(Task description)
Where a line of the records holds the string "fill", copy that line.

(Material supplied)
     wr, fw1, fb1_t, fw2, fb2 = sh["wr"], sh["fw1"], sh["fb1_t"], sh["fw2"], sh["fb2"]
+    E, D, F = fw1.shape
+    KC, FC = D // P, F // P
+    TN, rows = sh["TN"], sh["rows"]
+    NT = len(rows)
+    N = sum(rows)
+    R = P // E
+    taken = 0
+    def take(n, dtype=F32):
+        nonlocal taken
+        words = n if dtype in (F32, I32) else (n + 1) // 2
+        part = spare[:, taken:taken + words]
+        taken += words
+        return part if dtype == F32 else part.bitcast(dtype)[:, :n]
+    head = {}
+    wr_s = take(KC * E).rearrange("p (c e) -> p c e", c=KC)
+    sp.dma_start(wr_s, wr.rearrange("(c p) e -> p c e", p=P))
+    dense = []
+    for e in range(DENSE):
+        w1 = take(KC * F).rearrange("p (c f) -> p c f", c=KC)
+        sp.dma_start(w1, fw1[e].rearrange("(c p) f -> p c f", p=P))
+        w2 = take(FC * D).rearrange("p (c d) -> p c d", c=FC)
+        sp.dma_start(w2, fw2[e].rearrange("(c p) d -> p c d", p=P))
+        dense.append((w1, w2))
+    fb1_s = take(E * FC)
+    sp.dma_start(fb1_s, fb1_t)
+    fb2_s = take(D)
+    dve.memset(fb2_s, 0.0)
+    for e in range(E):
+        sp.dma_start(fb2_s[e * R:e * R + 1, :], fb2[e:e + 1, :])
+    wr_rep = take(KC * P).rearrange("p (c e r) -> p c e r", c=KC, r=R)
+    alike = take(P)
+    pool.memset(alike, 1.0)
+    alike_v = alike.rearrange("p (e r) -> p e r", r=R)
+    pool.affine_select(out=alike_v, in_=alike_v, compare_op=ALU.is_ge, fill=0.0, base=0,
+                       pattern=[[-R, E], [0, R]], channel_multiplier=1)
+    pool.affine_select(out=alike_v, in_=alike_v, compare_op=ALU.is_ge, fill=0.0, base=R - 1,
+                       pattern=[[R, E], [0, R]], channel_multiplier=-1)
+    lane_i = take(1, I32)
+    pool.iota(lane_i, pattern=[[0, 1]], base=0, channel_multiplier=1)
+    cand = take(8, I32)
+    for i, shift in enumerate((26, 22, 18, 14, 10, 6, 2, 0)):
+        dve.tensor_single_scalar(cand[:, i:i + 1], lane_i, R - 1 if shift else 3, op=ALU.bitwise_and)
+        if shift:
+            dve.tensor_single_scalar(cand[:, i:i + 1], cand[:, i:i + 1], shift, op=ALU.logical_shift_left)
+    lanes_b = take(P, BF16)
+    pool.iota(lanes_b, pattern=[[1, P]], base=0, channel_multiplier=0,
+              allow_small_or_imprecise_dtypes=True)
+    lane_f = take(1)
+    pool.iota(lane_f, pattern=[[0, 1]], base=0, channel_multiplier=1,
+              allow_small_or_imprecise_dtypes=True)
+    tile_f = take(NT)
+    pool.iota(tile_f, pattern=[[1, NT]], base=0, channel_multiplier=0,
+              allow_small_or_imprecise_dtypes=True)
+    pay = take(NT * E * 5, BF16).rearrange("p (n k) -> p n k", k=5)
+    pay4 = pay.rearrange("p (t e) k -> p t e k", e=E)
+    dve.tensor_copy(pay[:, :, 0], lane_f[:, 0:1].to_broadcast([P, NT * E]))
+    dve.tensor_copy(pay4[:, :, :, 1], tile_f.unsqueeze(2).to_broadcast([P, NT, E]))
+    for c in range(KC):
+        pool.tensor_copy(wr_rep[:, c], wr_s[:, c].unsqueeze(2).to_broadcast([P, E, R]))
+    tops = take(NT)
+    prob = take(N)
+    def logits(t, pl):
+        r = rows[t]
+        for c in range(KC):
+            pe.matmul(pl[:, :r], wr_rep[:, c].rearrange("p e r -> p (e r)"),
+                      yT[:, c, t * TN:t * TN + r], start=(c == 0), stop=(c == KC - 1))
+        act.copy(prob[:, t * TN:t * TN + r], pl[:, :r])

(Response to this exercise)
+    pool.affine_select(out=alike_v, in_=alike_v, compare_op=ALU.is_ge, fill=0.0, base=0,
+    pool.affine_select(out=alike_v, in_=alike_v, compare_op=ALU.is_ge, fill=0.0, base=R - 1,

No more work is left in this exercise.